Nous nous engageons dans une phase périlleuse où la croissance économique reste décevante par rapport à ses valeurs rétrospectives et où les risques financiers s’accentuent, alors que le problème de l’inflation n’est pas encore derrière nous.

Les mesures à prendre

Plus que jamais, les décideurs devront se montrer fermes à la barre et clairs dans leur communication.

Une fois l’instabilité financière maîtrisée, les autorités monétaires devraient maintenir le cap sur la réduction de l’inflation, mais être prêtes à réagir rapidement à l’évolution de la situation financière. Les perturbations du secteur bancaire auront cela de bon qu’elles contribueront à freiner l’activité globale, puisque les banques octroient moins de prêts. À elle seule, cette évolution devrait réduire en partie la nécessité de procéder à de nouveaux resserrements de la politique monétaire pour parvenir au même objectif.
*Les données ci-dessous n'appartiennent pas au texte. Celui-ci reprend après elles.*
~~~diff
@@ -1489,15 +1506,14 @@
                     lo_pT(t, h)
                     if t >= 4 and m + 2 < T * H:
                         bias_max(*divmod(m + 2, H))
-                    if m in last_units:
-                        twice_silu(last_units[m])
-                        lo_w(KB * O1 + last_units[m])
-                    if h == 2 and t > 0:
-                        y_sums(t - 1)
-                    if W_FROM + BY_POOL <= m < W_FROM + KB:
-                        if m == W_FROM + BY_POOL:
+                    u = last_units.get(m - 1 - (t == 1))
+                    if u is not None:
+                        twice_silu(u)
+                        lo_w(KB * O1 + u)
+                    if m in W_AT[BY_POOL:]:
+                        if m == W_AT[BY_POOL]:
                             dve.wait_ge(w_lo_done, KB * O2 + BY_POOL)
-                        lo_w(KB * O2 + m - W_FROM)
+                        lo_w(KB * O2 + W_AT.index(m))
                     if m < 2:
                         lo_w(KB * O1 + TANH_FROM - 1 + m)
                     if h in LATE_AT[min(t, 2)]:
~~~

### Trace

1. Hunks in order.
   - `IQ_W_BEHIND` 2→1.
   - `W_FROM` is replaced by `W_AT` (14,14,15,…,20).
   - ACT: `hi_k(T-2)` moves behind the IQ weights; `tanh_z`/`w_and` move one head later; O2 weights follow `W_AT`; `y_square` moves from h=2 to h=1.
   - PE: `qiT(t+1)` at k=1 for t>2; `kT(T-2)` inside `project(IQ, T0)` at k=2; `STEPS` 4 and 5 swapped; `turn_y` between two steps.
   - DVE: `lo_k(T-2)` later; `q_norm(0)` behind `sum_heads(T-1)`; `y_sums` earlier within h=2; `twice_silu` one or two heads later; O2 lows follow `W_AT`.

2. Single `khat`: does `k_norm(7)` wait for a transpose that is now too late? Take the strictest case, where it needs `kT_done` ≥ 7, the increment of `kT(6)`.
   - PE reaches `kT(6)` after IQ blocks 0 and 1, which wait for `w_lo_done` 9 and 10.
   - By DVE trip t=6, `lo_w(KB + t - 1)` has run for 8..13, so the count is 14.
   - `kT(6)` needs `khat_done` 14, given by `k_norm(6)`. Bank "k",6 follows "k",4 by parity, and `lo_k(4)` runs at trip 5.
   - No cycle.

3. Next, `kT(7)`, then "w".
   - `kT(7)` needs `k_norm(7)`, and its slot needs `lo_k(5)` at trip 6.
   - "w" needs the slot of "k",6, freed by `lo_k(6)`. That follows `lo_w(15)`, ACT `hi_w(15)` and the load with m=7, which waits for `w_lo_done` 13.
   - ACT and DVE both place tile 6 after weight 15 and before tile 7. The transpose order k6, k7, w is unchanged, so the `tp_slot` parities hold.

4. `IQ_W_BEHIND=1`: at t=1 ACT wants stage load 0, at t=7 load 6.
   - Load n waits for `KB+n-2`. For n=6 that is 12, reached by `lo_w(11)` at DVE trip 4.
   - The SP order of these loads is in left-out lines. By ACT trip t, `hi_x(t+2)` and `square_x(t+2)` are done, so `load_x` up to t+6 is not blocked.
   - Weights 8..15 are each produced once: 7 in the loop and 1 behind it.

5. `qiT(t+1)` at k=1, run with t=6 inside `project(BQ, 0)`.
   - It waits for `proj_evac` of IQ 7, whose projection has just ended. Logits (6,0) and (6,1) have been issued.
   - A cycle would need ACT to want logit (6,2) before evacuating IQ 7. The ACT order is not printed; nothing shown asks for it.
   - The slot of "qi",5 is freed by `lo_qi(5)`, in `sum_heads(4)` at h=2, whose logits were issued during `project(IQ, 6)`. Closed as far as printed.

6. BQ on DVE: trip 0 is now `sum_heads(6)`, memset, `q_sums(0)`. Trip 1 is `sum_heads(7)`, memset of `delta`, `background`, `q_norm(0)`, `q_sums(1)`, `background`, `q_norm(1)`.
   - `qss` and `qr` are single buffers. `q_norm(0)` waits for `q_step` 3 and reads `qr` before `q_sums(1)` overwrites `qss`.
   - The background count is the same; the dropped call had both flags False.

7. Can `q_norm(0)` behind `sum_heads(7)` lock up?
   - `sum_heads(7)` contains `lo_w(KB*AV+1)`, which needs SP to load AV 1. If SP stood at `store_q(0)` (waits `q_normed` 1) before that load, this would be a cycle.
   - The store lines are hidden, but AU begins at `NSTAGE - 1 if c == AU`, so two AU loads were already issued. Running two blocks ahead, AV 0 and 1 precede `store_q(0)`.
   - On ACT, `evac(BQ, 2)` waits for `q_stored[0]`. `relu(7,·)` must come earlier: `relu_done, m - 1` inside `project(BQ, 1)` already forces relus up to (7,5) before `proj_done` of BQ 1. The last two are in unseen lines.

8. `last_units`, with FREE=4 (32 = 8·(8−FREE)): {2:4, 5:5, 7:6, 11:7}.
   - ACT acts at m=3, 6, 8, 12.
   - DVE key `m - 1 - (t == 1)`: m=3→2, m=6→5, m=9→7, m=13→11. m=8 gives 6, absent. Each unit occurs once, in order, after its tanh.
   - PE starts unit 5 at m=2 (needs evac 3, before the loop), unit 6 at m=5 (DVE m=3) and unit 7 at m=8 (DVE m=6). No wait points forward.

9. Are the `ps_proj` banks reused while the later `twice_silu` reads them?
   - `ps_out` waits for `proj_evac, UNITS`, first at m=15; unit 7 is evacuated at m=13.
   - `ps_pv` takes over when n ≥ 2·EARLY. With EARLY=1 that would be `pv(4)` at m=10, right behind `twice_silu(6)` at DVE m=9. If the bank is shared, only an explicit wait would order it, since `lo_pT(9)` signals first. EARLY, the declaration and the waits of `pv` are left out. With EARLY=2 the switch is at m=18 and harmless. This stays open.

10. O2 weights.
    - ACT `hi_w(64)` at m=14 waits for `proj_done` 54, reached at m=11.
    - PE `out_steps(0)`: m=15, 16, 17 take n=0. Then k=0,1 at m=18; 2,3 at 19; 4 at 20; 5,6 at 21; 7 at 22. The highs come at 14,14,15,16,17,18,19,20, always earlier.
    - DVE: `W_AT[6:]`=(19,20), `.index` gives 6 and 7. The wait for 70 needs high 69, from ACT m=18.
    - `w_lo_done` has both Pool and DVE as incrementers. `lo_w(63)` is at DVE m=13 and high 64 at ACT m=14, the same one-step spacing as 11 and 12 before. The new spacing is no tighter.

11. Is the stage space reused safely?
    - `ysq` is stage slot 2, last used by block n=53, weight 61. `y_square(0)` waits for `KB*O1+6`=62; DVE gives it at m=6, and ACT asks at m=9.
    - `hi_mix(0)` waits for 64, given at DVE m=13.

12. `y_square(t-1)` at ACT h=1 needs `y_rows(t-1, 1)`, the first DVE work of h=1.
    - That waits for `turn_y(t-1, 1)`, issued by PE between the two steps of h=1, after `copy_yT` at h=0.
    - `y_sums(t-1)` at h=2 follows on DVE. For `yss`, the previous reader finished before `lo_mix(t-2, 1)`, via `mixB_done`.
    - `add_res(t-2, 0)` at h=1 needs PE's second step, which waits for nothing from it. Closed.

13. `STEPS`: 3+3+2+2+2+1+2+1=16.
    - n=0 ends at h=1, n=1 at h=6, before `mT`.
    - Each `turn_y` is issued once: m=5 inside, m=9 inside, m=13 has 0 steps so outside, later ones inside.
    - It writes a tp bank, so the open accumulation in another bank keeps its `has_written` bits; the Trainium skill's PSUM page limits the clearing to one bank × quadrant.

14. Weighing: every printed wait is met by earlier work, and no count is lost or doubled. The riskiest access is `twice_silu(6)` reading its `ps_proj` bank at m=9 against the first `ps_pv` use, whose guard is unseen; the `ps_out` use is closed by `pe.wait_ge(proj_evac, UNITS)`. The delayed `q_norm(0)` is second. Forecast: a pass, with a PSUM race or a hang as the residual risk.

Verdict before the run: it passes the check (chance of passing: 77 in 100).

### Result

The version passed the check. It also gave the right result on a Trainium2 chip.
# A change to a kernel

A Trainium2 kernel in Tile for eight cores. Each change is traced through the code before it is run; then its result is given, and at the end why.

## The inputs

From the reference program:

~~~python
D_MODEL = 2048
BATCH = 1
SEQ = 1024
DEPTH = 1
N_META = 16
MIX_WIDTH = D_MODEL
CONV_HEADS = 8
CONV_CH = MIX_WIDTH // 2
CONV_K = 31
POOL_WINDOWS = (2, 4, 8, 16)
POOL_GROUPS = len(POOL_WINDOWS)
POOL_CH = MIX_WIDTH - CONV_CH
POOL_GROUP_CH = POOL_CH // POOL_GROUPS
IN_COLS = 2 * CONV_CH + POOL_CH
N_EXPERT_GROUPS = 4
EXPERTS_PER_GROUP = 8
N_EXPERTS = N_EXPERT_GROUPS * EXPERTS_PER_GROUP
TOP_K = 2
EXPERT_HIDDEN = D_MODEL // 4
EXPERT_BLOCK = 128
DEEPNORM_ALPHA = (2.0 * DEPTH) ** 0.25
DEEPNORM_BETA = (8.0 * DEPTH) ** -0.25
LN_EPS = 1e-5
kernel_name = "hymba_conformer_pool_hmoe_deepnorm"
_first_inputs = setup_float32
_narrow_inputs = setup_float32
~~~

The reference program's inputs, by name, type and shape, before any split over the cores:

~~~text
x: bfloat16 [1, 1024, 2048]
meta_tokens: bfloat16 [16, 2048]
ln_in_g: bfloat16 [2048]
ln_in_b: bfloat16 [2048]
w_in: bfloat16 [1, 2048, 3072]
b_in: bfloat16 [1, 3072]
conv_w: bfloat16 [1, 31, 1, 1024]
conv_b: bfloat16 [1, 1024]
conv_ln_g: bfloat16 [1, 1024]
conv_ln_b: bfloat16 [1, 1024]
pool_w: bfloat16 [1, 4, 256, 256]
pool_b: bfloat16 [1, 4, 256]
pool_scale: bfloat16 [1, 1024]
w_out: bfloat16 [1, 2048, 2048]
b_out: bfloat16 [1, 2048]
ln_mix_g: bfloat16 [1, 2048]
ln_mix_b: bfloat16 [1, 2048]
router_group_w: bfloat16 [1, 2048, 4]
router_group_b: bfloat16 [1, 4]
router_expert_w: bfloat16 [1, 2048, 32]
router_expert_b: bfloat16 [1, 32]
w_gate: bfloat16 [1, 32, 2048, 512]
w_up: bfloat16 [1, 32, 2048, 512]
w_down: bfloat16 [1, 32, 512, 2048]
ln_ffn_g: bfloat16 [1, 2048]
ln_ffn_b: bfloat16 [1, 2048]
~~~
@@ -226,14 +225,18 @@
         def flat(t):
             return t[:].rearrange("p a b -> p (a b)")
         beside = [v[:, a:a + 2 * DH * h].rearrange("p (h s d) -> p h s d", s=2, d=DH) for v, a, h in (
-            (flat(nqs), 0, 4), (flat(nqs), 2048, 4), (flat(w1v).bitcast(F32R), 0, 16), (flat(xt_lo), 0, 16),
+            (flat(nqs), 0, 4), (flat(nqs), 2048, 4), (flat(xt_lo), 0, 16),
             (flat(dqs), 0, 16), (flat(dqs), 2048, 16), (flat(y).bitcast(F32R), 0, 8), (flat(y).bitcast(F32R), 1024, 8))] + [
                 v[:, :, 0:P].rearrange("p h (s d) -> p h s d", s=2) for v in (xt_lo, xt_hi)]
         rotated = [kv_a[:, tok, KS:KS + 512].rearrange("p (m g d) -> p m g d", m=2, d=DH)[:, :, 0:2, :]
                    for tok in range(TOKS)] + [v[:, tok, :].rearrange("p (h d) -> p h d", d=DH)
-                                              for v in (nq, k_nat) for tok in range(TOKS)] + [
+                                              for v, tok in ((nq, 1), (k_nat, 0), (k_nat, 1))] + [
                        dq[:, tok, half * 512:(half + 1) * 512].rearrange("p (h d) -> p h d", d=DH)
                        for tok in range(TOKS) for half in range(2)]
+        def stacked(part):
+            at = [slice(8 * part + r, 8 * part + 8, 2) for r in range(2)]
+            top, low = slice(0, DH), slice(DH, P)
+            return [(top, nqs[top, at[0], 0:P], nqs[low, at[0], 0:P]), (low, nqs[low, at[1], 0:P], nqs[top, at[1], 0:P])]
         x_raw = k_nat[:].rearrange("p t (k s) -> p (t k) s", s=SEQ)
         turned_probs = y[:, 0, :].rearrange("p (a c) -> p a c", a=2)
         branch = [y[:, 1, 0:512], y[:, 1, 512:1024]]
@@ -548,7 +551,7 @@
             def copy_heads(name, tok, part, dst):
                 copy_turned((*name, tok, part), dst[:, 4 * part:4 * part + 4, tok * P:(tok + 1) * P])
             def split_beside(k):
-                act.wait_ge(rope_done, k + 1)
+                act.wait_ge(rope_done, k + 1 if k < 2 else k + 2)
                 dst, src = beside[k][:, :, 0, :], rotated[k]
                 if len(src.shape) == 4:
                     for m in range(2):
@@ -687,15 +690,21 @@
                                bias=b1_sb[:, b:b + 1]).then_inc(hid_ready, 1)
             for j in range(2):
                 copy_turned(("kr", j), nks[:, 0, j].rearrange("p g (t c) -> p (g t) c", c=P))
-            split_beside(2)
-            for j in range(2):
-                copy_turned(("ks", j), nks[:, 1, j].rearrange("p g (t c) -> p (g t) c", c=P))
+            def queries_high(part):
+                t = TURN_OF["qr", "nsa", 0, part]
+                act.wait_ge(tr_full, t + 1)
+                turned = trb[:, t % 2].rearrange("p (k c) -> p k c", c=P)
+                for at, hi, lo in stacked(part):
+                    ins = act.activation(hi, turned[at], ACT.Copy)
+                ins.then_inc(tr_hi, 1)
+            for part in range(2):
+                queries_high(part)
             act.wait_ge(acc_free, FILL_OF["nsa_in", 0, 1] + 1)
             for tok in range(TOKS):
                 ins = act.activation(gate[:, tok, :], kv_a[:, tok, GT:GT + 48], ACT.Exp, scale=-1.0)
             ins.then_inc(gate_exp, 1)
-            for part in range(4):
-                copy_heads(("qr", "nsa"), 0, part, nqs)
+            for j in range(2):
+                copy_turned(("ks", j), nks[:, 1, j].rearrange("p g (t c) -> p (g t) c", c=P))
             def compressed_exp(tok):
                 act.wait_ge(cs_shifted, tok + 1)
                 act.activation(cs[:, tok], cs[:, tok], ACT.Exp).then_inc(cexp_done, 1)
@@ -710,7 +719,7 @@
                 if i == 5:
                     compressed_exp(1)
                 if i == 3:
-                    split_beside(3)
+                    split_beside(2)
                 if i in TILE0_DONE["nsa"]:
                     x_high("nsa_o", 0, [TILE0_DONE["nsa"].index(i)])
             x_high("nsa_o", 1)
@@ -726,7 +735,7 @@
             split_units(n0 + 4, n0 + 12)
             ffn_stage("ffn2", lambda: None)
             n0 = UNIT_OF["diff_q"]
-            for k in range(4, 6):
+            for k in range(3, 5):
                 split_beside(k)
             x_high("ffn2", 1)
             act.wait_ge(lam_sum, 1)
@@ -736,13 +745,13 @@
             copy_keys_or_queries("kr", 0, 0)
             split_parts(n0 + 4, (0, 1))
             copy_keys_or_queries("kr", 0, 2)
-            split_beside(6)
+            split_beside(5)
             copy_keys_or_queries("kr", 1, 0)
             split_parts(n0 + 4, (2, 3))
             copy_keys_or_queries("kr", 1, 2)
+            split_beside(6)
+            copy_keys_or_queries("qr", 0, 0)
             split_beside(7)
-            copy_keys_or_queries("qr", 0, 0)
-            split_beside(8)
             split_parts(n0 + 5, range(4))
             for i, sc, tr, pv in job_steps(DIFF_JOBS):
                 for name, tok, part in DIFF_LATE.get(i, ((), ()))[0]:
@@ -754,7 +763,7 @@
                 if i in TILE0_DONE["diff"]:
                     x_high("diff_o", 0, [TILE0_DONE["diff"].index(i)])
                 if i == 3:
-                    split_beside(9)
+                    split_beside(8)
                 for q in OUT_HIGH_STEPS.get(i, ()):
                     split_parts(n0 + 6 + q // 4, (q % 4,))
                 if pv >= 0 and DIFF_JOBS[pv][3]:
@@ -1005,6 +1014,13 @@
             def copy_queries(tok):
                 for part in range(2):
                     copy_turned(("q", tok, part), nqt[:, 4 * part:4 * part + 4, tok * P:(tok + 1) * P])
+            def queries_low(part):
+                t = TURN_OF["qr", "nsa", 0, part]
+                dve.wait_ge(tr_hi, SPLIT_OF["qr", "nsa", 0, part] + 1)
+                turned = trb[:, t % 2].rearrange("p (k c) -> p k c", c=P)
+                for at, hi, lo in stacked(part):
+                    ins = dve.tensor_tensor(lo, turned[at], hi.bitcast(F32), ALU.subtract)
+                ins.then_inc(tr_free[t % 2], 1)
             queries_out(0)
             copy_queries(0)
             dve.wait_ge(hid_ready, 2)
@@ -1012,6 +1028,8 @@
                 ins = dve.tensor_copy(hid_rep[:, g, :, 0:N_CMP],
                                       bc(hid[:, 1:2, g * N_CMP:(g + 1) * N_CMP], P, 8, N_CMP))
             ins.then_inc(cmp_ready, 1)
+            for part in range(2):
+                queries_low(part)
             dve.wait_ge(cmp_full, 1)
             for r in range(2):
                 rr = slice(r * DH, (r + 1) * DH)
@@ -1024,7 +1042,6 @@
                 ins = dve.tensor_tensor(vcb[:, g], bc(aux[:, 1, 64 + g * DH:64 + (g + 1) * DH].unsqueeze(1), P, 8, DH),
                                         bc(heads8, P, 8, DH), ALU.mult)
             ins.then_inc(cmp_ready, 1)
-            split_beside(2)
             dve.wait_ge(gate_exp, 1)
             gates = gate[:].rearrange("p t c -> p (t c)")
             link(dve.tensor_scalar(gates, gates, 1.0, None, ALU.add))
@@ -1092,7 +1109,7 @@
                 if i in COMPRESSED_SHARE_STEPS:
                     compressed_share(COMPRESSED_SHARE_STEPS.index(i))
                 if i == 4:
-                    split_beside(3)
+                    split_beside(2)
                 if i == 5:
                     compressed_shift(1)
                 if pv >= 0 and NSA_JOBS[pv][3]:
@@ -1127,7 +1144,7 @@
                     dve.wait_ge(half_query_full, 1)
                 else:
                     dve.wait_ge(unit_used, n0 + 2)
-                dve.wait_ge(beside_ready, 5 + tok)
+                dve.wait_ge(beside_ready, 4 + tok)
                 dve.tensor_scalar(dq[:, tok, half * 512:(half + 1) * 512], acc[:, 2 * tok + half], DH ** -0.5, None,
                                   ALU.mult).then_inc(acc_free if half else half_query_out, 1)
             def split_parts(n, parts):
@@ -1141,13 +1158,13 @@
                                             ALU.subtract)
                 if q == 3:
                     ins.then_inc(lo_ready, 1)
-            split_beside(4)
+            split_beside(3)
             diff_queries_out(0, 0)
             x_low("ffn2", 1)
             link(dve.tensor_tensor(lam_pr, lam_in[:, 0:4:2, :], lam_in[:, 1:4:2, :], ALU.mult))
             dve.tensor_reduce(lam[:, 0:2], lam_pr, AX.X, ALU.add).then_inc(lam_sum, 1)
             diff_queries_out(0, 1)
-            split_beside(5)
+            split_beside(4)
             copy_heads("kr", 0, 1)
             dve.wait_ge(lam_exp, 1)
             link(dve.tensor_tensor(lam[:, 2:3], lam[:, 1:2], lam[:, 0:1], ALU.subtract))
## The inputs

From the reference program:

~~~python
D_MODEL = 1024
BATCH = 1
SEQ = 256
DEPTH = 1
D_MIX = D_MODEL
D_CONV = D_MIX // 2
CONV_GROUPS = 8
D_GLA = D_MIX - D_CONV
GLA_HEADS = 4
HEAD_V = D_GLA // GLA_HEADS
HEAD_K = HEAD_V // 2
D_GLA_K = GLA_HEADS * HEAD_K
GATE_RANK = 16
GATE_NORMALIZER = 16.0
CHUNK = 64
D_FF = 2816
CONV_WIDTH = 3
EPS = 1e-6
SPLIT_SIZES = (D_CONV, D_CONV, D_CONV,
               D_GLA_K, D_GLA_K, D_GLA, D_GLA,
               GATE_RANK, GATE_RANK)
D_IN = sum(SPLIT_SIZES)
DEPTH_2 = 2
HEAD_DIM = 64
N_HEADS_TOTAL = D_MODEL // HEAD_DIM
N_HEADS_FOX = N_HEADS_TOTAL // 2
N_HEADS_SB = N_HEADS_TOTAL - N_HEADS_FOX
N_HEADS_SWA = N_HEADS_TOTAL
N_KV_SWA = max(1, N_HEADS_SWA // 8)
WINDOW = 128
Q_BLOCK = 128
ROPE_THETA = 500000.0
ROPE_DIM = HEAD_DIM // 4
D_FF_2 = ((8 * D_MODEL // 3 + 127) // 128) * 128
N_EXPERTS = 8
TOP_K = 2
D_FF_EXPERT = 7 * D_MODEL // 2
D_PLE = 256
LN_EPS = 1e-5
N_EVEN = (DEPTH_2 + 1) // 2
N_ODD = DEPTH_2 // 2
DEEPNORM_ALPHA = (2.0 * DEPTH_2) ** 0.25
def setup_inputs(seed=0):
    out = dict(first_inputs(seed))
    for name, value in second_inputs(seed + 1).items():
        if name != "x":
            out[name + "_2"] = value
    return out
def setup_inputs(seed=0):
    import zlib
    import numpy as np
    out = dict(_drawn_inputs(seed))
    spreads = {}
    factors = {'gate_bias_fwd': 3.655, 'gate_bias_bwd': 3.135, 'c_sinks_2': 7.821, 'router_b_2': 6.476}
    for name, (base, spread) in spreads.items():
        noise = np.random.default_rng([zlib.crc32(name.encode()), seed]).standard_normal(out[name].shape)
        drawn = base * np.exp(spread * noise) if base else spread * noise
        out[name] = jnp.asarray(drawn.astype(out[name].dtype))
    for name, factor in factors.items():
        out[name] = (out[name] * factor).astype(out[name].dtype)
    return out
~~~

Cependant, l’effet inverse se produirait si les acteurs économiques s’attendaient à ce que les banques centrales abandonnent prématurément leur lutte contre l’inflation : baisse des rendements, soutien excessif de l’activité économique et, en définitive, complication de la tâche des autorités monétaires.

Le resserrement de la politique budgétaire peut également jouer un rôle important. En refroidissant l’activité économique, il épaulerait la politique monétaire, ce qui permettrait de ramener plus rapidement les taux d’intérêt réels vers un niveau naturellement bas. Des mesures de rééquilibrage des finances publiques, à condition d’être correctement conçues, contribueront également à reconstituer d’indispensables amortisseurs budgétaires et à renforcer la stabilité financière. Si, cette année, la politique budgétaire se fait moins expansionniste dans de nombreux pays, des progrès restent à faire pour regagner de l’espace budgétaire.

Les autorités de réglementation et de contrôle doivent agir dès maintenant afin d’éviter que les points de fragilité financière ne dégénèrent en véritable crise, en renforçant la surveillance et en maîtrisant activement les tensions sur les marchés. Il s’agit également de garantir aux pays émergents et pays en développement un accès adéquat au dispositif mondial de sécurité financière, notamment aux accords de précaution du FMI, et au mécanisme de rachat de la Réserve fédérale pour les autorités monétaires et étrangères internationales, ou aux lignes de crédit réciproques entre banques centrales, si nécessaire. Il convient de laisser les taux de change s’ajuster autant que possible, à moins que cela ne pose des risques pour la stabilité financière ou ne menace la stabilité des prix, comme le préconise le cadre stratégique intégré du FMI.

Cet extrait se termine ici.